If the county and beach municipalities can't capture comparable revenue from timeshare stays, then timeshare owners parasitically are feasting on public services that, strictly speaking, they don't pay to support.
Timeshare industry spokespeople argue, not wrongly, that they pay property taxes, on a per-unit basis, too. Those tax remittances, they say, are support enough for local government services devoted to tourism.
But upon closer scrutiny, this argument becomes clearly bogus. Hotel owners pay property taxes, too, but don't squawk too much about having to collect the accommodations tax. They know they benefit from it. If local governments didn't use accommodations tax revenue to keep up the beaches, provide public safety protection during tourism season, maintain the roads that lead to hotel driveways, provide tourists with events to attend and attract them to the Grand Strand to begin with, their businesses would wither and die.
Oh, well. Given County Council's lack of resolve try to break out of the straitjacket in which the state has placed it, there's no point in excoriating members for blinking in the face of time-share industry pressure.
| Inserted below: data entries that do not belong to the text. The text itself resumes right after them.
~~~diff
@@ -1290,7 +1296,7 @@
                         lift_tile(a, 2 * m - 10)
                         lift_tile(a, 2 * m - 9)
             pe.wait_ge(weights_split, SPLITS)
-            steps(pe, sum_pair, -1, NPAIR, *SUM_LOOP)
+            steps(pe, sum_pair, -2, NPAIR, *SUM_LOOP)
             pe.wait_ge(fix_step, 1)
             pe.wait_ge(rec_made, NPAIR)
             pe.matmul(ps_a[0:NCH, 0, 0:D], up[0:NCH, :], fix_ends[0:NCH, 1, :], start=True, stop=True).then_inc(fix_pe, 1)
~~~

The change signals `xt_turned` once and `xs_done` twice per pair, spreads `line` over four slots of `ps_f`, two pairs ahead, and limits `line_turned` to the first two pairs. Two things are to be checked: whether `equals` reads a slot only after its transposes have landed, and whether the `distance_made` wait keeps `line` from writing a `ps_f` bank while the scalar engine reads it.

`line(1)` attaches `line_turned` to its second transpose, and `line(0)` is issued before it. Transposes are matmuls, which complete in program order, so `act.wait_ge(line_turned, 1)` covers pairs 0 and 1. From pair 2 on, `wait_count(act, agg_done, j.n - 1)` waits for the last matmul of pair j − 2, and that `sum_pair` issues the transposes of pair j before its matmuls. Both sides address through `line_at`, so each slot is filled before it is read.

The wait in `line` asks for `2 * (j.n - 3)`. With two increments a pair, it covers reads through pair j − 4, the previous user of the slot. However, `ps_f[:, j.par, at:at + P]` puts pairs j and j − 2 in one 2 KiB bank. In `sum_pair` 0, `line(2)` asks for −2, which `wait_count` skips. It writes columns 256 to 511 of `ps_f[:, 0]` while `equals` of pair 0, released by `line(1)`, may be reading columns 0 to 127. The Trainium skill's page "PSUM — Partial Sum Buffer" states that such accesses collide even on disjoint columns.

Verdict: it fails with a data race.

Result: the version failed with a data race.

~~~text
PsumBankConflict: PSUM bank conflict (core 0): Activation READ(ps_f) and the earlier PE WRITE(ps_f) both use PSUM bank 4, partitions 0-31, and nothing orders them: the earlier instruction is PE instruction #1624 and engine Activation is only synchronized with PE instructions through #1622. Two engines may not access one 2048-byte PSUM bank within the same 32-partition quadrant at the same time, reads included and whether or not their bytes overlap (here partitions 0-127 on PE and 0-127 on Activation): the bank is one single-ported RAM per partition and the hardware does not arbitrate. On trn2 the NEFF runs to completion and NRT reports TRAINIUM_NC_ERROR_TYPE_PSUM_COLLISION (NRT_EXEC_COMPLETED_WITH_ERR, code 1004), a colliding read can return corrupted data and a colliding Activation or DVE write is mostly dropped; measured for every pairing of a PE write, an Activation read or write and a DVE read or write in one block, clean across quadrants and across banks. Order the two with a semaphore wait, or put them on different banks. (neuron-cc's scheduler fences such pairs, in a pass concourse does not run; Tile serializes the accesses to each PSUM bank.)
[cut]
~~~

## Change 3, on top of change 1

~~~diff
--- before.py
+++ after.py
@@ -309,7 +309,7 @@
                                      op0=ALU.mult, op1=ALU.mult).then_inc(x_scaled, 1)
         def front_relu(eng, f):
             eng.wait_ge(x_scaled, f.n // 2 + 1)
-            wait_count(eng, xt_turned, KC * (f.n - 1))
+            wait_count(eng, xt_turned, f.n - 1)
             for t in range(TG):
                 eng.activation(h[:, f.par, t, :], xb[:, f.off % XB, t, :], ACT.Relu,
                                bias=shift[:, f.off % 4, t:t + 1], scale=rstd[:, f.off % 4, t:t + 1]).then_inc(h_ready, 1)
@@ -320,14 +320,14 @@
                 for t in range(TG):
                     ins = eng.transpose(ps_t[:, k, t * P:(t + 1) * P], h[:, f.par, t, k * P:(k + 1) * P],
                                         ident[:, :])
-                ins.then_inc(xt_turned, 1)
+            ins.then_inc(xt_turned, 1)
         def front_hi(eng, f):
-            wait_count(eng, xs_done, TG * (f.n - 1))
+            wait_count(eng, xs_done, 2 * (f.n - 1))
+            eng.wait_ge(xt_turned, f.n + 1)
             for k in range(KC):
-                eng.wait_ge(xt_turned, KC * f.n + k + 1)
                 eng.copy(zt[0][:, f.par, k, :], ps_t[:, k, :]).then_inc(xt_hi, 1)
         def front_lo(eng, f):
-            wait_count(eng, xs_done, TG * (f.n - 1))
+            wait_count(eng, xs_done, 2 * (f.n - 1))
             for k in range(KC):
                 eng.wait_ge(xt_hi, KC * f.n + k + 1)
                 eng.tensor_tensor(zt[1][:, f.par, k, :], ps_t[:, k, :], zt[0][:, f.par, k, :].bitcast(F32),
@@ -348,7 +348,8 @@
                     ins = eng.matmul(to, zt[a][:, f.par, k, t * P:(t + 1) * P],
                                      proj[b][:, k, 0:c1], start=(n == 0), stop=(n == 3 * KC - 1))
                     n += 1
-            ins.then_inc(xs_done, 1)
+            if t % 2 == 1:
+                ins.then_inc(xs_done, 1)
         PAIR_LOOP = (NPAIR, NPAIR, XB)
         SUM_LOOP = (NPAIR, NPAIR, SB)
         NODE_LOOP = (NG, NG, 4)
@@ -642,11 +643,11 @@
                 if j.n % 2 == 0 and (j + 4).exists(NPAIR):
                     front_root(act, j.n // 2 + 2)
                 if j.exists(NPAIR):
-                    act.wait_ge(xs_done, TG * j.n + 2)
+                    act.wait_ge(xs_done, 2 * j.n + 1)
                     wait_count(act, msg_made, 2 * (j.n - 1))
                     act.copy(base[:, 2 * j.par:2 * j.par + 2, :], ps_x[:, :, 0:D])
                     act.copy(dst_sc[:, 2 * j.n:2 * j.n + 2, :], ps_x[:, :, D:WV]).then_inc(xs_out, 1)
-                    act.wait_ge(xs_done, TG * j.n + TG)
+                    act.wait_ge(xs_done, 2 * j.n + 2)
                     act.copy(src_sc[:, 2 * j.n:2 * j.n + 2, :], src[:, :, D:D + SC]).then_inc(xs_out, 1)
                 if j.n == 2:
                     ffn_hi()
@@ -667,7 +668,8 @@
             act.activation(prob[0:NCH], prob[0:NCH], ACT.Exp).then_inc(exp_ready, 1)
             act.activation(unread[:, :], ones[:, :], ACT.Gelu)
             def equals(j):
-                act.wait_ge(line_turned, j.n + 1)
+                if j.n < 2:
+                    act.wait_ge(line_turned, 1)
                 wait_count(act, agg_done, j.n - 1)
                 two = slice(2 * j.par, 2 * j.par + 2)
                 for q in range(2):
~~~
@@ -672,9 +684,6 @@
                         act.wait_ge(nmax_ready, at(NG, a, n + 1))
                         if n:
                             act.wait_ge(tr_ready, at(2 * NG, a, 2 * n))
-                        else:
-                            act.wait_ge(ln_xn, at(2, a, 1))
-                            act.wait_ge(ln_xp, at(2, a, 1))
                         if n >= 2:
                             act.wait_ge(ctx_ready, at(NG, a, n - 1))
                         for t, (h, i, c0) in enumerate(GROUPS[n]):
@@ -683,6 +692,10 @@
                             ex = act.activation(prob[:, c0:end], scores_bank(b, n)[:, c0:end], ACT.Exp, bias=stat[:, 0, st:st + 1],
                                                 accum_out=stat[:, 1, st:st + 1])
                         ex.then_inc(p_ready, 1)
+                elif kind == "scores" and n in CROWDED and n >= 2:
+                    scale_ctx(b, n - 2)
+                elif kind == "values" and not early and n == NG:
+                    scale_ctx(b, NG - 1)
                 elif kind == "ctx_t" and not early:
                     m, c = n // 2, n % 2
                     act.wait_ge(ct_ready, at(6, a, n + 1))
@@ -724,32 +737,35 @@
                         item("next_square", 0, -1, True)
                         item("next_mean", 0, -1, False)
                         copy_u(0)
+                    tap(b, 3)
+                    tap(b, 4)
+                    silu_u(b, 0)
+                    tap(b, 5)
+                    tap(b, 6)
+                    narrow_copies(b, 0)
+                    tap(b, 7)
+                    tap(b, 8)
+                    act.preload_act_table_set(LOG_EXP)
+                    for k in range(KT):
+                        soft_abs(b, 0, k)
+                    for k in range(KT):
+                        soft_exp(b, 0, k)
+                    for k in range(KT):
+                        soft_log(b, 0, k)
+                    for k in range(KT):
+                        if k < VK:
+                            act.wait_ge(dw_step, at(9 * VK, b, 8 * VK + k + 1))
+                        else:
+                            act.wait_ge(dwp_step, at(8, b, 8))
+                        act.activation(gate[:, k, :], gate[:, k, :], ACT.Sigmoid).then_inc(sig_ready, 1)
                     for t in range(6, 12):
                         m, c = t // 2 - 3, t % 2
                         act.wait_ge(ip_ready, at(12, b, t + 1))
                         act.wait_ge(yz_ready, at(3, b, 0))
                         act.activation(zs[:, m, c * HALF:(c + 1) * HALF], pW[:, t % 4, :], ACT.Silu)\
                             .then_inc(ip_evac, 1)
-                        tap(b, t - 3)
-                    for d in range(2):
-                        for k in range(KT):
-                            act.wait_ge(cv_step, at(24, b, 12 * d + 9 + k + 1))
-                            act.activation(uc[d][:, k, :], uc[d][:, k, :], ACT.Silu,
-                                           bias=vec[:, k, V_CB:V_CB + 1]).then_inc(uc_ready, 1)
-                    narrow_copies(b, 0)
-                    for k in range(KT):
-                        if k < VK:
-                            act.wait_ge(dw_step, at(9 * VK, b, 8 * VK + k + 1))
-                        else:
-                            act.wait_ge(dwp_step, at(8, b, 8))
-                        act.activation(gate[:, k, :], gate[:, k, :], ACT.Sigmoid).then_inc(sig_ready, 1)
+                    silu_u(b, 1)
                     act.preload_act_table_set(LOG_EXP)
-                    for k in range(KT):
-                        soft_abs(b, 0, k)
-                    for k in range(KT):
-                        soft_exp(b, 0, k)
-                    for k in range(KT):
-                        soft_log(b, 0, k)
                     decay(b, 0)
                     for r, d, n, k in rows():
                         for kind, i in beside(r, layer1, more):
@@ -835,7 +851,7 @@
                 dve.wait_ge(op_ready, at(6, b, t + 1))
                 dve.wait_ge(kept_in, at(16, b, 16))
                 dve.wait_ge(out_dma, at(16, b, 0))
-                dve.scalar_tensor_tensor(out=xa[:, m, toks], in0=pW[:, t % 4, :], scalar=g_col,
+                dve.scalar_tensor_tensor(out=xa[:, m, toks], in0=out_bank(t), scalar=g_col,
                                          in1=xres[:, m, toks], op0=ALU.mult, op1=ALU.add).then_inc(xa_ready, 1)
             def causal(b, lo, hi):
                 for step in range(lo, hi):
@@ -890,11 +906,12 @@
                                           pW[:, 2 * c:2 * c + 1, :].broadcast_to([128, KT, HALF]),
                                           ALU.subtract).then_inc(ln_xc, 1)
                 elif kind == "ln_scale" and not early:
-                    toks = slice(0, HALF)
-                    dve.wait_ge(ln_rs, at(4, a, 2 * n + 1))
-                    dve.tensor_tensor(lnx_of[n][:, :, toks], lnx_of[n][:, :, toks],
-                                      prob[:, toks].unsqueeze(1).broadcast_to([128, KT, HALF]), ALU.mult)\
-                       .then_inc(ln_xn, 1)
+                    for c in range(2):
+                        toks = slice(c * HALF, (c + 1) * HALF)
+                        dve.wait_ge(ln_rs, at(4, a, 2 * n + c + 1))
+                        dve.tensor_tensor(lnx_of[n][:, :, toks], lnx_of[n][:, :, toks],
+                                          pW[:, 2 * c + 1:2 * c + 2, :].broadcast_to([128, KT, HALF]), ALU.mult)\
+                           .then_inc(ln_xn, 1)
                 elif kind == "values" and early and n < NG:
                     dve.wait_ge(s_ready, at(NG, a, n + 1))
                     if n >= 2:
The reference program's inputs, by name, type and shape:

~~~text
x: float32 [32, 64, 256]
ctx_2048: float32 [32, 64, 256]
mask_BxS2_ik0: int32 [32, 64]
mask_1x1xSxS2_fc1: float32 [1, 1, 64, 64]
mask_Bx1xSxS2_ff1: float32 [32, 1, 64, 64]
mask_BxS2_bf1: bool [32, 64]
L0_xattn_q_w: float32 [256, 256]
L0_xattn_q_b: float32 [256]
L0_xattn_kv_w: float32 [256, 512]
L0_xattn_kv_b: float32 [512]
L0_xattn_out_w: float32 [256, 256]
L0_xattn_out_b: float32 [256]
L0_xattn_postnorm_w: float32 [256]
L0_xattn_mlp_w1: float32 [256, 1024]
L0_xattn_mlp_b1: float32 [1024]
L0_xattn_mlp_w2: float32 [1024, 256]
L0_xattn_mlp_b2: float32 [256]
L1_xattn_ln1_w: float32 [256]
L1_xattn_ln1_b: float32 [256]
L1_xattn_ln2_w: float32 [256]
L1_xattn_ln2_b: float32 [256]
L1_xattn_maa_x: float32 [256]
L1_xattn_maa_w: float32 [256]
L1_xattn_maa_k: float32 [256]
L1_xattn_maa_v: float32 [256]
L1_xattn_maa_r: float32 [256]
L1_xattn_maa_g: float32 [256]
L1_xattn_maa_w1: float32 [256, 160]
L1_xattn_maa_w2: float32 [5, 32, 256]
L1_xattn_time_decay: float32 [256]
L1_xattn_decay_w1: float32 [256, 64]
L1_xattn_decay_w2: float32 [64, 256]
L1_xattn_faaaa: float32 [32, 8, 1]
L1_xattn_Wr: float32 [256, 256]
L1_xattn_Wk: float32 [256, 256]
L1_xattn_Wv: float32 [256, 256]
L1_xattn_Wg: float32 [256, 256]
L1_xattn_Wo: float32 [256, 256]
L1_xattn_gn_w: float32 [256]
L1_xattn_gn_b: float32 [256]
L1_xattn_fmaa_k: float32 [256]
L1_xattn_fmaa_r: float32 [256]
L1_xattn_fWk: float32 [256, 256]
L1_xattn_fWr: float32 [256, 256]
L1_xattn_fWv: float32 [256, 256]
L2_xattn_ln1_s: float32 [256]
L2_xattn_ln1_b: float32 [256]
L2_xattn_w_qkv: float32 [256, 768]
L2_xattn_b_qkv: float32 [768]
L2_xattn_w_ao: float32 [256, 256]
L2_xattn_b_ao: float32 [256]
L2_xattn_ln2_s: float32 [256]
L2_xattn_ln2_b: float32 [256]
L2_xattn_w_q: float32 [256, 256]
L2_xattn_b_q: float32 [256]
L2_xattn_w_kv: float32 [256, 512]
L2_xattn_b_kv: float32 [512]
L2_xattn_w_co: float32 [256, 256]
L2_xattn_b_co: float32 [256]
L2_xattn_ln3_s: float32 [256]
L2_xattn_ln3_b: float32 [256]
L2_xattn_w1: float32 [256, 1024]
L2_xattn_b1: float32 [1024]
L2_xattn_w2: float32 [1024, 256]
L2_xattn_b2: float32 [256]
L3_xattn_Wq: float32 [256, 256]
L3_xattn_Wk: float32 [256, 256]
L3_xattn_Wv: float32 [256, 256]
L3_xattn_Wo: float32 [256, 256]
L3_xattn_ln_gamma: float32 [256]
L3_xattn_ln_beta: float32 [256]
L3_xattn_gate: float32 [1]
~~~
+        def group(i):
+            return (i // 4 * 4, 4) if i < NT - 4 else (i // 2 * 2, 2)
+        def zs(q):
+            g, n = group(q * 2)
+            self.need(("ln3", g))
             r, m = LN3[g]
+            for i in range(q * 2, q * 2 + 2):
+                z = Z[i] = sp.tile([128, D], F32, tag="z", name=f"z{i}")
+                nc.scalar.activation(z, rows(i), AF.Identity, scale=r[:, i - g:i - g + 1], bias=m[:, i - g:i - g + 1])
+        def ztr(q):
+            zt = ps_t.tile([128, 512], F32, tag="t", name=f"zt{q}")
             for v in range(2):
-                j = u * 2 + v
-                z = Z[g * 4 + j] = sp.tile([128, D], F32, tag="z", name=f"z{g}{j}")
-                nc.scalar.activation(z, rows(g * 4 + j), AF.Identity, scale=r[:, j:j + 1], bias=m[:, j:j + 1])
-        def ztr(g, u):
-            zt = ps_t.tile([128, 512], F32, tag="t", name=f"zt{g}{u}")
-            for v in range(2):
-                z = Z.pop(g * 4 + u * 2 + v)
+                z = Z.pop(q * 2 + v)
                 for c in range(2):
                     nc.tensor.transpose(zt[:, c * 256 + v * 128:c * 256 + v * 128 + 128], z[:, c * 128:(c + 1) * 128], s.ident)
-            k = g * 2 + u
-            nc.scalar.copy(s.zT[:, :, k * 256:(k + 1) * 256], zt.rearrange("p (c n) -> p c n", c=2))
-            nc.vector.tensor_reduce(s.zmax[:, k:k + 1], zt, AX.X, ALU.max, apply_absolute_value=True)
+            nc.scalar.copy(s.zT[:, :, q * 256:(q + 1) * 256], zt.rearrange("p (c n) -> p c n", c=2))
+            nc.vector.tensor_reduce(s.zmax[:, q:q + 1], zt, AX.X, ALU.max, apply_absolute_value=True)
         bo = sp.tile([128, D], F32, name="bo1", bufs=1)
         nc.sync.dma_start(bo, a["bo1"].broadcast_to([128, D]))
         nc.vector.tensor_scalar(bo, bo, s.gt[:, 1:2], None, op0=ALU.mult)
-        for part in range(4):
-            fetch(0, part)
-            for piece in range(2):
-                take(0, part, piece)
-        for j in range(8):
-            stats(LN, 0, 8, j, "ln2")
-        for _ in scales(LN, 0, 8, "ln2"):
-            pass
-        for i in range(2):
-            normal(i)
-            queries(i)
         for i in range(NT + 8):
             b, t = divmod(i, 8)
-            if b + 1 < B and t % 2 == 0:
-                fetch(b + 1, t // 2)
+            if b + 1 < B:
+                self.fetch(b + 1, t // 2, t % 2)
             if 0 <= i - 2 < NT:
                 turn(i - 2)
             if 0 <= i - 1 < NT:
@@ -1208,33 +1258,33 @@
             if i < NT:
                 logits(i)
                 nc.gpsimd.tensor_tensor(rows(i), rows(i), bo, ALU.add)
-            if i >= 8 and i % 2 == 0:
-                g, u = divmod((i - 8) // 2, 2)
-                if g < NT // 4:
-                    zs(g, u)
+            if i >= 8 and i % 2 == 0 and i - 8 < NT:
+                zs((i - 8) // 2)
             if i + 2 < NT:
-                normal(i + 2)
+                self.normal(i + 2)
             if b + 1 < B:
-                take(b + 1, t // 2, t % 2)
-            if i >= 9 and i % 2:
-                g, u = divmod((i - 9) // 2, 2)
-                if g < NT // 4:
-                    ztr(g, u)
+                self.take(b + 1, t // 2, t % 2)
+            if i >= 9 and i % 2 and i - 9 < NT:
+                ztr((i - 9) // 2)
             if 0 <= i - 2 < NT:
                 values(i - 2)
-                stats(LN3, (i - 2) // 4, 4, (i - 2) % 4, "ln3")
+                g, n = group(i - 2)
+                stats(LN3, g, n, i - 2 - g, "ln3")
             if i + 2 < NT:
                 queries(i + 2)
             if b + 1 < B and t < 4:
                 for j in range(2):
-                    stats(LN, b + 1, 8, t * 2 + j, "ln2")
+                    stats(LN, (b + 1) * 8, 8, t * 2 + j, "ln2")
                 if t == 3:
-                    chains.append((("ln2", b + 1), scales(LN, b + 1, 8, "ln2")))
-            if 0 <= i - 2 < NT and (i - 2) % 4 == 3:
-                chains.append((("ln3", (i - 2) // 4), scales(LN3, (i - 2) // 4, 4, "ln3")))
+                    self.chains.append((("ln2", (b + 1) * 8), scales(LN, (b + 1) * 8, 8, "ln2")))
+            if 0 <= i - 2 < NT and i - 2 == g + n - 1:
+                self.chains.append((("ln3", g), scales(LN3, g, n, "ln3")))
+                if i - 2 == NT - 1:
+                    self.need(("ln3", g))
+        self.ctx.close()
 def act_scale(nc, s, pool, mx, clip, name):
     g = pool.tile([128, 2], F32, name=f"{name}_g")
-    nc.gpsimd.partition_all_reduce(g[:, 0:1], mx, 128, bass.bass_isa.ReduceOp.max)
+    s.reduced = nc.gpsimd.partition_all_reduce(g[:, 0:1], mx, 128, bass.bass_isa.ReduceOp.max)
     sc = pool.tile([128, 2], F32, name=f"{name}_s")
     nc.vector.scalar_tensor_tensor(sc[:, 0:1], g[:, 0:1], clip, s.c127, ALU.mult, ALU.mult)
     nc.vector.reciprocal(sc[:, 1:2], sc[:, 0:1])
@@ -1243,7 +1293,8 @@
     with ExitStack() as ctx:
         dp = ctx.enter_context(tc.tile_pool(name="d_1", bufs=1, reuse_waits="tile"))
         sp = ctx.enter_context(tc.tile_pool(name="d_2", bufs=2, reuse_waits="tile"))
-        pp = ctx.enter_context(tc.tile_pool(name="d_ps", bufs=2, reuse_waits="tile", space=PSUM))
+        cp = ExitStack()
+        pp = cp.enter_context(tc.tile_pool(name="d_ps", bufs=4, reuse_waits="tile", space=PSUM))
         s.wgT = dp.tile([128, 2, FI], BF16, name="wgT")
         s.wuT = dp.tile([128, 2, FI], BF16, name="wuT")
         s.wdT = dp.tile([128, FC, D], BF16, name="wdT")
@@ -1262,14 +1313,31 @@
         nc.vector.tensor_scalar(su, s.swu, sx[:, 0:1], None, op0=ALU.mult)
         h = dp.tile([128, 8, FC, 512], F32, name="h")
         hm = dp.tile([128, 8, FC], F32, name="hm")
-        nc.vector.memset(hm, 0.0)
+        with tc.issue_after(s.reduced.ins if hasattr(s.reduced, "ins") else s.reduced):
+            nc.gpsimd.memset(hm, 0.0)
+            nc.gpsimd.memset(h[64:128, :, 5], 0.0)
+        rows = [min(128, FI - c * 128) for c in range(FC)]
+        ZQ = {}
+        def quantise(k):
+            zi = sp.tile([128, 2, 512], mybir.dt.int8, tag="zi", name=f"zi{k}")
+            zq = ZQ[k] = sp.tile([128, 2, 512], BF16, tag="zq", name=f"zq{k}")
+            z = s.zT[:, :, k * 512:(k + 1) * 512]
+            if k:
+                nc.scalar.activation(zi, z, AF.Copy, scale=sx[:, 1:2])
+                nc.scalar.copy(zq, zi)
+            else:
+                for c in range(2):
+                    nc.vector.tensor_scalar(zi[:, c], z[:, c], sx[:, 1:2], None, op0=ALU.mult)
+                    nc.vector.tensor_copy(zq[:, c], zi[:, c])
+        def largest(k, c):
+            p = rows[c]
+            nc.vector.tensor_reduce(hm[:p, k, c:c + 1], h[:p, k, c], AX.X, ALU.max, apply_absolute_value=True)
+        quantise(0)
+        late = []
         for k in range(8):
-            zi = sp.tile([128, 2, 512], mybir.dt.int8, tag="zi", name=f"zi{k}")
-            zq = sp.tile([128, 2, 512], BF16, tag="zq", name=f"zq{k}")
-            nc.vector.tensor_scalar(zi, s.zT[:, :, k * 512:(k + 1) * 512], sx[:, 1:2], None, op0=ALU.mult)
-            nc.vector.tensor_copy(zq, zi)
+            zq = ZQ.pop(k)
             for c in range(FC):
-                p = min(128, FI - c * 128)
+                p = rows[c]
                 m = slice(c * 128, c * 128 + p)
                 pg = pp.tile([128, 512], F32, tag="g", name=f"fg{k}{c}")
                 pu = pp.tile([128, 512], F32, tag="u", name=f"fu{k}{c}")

But council members -- as well as their counterparts in Myrtle Beach, North Myrtle Beach and Surfside Beach -- might enlighten the rest of us on what other ideas they have for ensuring that tourists pay their fair share of the infrastructure that supports them. The money to support tourism has to come from somewhere -- other than local folks' taxes, which are high enough already. Get ready for the timeshare tax!